In April 2004 and August 2005, petitioners third and fourth children, respectively, were removed from her custody after they tested positive for cocaine at birth. After adjudging them dependents, the court denied petitioner reunification services and, by March 2006, had terminated her parental rights as to them also. Ultimately, all four children were placed for adoption.
The instant dependency proceedings were initiated in October 2006 after petitioner and newborn R. tested positive for marijuana. R. was taken into protective custody at the hospital and placed with her four half-siblings. Petitioner identified R.L.,[3] then an inmate in county jail, as R.s alleged father.
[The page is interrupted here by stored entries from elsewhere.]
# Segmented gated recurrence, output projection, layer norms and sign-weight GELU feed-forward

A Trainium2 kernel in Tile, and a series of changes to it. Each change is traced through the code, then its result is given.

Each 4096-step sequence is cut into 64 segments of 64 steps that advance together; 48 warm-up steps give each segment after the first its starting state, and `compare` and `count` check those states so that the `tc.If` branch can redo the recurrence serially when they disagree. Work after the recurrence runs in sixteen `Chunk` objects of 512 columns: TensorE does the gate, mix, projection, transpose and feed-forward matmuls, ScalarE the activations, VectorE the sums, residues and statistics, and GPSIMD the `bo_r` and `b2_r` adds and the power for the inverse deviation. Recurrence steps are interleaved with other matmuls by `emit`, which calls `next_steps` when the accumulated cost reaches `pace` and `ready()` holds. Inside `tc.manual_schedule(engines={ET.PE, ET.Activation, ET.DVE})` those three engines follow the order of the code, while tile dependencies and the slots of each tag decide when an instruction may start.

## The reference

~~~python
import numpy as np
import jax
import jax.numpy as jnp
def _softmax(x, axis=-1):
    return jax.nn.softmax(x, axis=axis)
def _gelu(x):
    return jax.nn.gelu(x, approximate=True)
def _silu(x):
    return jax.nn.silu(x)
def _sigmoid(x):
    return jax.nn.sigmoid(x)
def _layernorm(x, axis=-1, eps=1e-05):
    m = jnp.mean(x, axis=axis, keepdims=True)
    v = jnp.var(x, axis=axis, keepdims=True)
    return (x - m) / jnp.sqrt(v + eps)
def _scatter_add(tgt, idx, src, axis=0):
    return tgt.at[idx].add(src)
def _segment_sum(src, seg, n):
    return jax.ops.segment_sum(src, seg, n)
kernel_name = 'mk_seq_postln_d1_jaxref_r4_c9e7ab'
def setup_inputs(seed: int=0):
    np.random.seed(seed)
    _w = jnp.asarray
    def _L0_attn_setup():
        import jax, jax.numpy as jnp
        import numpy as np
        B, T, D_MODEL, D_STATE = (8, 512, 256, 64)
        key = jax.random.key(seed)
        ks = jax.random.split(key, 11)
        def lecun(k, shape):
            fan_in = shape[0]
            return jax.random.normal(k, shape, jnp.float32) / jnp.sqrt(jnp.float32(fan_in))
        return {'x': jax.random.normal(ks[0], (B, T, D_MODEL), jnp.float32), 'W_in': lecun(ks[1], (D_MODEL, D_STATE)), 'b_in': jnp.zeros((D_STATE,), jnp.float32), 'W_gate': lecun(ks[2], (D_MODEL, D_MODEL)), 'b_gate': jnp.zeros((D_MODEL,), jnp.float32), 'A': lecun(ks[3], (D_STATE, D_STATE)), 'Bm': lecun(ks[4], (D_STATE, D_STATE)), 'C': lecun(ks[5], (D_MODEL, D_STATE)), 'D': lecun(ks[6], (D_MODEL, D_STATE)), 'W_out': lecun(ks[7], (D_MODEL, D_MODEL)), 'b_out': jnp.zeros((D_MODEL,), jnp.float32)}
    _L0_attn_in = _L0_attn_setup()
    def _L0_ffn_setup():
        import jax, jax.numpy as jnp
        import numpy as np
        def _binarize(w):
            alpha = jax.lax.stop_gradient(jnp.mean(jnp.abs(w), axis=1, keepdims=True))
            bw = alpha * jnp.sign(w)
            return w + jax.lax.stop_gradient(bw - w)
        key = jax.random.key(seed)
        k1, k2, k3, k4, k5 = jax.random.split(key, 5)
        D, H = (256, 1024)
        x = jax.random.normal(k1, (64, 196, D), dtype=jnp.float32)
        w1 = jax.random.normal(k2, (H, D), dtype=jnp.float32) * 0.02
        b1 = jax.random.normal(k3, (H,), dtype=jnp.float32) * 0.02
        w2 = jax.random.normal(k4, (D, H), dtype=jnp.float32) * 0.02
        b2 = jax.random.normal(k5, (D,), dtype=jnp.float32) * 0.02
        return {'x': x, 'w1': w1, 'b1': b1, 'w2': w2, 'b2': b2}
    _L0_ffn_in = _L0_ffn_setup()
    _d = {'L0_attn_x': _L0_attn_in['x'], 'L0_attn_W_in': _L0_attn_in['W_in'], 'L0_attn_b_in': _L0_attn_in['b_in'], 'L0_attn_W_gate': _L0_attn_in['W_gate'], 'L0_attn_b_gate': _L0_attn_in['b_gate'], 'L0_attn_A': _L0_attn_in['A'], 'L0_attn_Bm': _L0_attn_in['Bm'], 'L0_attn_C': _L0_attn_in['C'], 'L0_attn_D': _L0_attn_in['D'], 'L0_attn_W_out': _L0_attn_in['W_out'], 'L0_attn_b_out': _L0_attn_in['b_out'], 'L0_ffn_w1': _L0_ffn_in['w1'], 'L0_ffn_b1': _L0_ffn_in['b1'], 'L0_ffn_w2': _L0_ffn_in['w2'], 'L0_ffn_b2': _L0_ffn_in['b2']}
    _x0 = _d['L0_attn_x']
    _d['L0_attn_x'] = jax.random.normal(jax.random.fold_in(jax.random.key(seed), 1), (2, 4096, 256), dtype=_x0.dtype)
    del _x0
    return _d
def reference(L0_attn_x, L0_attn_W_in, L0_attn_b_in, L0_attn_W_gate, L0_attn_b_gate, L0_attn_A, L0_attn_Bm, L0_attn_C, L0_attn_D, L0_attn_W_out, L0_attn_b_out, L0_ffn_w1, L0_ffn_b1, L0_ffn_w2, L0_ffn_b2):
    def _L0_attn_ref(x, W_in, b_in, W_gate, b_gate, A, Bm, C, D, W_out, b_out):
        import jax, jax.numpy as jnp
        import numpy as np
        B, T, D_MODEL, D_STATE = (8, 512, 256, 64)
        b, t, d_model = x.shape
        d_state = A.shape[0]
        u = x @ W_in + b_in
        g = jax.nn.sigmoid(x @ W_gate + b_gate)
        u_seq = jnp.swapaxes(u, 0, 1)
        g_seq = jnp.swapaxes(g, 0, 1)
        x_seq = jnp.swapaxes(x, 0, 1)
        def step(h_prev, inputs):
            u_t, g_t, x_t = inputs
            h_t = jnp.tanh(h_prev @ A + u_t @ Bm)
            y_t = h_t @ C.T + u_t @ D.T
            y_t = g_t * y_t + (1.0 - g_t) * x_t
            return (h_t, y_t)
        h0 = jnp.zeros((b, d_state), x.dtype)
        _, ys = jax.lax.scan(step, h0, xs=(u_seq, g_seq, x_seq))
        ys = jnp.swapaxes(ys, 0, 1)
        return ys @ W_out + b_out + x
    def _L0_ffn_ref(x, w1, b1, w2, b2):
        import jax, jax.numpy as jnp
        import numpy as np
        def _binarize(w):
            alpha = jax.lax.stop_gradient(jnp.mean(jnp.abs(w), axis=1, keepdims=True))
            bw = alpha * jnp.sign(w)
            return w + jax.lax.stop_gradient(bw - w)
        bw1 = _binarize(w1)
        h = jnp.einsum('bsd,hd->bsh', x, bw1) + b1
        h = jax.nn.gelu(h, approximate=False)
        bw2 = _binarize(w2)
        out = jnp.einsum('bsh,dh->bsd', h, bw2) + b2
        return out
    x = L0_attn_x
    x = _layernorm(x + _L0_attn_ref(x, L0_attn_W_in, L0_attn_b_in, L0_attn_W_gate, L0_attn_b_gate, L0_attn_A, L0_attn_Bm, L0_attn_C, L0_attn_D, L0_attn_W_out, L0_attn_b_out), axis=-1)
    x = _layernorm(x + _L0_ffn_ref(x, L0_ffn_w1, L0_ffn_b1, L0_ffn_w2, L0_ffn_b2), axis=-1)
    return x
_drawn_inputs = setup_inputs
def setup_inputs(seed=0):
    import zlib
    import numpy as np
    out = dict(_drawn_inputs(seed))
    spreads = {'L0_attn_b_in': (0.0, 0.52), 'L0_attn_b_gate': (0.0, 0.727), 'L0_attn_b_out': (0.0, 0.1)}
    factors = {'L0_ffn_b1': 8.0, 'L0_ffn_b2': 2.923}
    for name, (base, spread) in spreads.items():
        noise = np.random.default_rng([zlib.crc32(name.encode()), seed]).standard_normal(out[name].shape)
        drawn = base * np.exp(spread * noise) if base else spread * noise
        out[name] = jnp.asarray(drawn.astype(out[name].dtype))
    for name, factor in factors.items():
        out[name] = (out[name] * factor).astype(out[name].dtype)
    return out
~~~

The juvenile court detained R. and ordered the social services department (department) to refer petitioner for a parenting course, substance abuse, domestic violence and mental health evaluations and random drug testing. At the jurisdictional hearing, the court sustained allegations petitioners drug use resulted in the termination of her parental rights as to her other four children and that her ongoing drug use placed R. at risk of similar harm. ( 300, subds. (b) & (j).) The court set a dispositional hearing for January 2007.
Meanwhile, petitioner lost no time in taking advantage of the services offered. Within five days of R.s removal, she completed a substance abuse evaluation. Initially, the evaluator recommended residential drug treatment based on the extensiveness of her drug use but agreed to let her participate in intensive outpatient drug treatment with one condition. If petitioner tested positive for drugs, she would be required to participate in residential drug treatment. By the end of October, petitioner was participating in outpatient treatment and in November, she began weekly individual therapy.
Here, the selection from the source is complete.